As time has gone on, technology has advanced to a point where so much data can be stored and to a large scale. Because of this, it has become difficult to be able to pick out relationships and patterns in the data, make key business decisions from the data results and be successful. Therefore, tools have been developed to actually find these patterns in the data.
Unlike how the name suggests, data mining is actually analysing data in a database, picking out patterns and relationships and then using them to process new information. As an example, data mining can be useful for businesses that have a strong consumer focus.
By finding patterns in the way that people shop, businesses can drive prices up or down, sales and even where to place the product in a store. By using data mining techniques, products and promotions can be developed specifically to consumer needs and their likely spending habits.
Data mining is the key component of the Knowledge Discovery in Databases (KDD) which is discovering useful information from the data. KDD is made up of multiple functions: data storage and access, scaling algorithms to massive data sets and interpreting results. The data cleansing and data access process included in data warehousing facilitate the KDD process. Artificial intelligence also supports KDD. The patterns recognised in the data must be valid on new data, and possess some degree of certainty. These patterns are considered new knowledge.
Traditional methods of turning data into knowledge usually relied on manual analysis. This meant that testing a data set for patterns were slow and expensive but most of all, highly subjective. Databases have gotten big and so much more extra data is being stored. Data analysis needed to become automated to remove these problems, hence the KDD process was developed.
Data is chosen that is to be used in the data mining process.
A target data set must be created before the data mining algorithms can be used to identify patterns in the data. The target data set must be big enough to contain these patterns while still containing enough detail to be mined. Data warehouses are typical data sources as they allow improved access to the information and they are purposely built to perform quickly in retrieving the necessary data. Pre-processing is important in searching for relationships in the data; the data set must be correct and ready for use before the data mining stage. The target data set is then cleaned ie removing errors, missing values, noisy or inconsistent data.
After the data has been cleaned, it needs to be converted to a new format ready for mining. The system will detect the data’s original format, determine what it needs to translated to in order for it to be usable by the new system and then proceeds to transform the data.
Data mining algorithms are now applied to discover the patterns and relationships in the data. The following functions are applied to the data sets:
Detecting anomalies – identifies unusual and uncommon data that are unexpected and do not follow the common pattern of other results. Any results that have found to be anomalies could be incorrect and will require investigating into.
Association rule learning – uses strict rules to identify relationships between the parameters used to obtain the data. Similar to machine learning, the machine uses algorithms to find the solutions, however, where it is differs is machine learning determines the algorithms itself and does not require the strict rules to be set.

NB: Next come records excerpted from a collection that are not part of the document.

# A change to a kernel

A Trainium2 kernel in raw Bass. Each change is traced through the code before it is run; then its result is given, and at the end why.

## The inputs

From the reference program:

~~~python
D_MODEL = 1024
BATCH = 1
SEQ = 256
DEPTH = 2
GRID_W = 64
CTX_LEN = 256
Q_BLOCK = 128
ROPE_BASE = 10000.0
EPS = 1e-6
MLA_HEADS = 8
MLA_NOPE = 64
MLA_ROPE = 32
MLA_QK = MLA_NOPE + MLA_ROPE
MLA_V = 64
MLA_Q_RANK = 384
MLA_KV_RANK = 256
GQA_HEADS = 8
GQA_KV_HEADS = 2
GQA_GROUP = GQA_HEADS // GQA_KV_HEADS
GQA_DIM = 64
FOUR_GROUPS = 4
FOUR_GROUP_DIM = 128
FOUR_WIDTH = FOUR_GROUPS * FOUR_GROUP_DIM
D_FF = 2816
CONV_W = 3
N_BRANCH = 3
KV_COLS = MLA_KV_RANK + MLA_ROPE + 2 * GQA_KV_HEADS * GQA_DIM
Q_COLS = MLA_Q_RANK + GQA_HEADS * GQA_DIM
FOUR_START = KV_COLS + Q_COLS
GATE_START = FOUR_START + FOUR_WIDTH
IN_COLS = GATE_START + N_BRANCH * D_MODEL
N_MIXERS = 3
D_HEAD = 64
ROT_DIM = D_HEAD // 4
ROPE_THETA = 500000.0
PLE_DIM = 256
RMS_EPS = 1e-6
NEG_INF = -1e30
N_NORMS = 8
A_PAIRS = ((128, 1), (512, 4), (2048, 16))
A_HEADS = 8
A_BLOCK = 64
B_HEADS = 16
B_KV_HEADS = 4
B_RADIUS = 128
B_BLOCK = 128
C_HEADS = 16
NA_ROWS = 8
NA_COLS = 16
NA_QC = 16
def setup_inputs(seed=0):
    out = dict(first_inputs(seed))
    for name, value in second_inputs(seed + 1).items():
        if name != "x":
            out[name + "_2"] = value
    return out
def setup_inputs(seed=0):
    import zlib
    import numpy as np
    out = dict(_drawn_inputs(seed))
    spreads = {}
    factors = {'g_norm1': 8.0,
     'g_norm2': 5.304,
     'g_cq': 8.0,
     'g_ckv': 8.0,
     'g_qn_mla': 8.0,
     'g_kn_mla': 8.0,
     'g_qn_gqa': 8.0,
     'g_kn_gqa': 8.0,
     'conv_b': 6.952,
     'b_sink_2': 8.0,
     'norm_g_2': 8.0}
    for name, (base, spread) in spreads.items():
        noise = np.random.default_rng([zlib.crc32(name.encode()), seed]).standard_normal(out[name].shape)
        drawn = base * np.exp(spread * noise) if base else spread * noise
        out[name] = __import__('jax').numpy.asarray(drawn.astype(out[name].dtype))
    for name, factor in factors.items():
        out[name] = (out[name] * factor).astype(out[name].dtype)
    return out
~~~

Clustering – the machine groups together pieces of data that have similar properties to each other while leaving out data without those properties at the same time.
Classification – the system learns a function that finds data that hasn’t yet been defined and categorising it into a pre-defined class. The user will define a structure and the machine will categorise the data based on the rules of that defined structure.
Regression – analyses which function estimates the least incorrect results. It does this by understanding how the dependent variable reacts when independent variables are changed.
Summarisation – presents the data in a way that is more understandable to a user by data visualisation techniques.
The patterns that have been found can then be seen as a kind of summary of the input data, and may be used in further analysis or, for example, in machine learning and predictive analytics.
The final step in the KDD process is to establish the patterns identified by the data mining algorithms. Data mining may produce results that are not valid or don’t actually predict future behaviour and cannot be repeated on a different data sample. The algorithms may find relationships that are not there in the general set of data. This is known as overfitting.
To prevent this from happening the evaluation uses a test data set on which the mining algorithm was not learnt. This is a machine learning property. The newly learned patterns are applied to this test data set and the results are compared to the expected results.
If the learned patterns do not meet expected standards, the data mining steps must be re-evaluated and the data set created in the pre-processing step must be changed.
If the learned patterns do meet expected standards, they are interpreted and turned into system knowledge.
The knowledge is then organised and presented so that it understandable to the user such as in a report or a graph.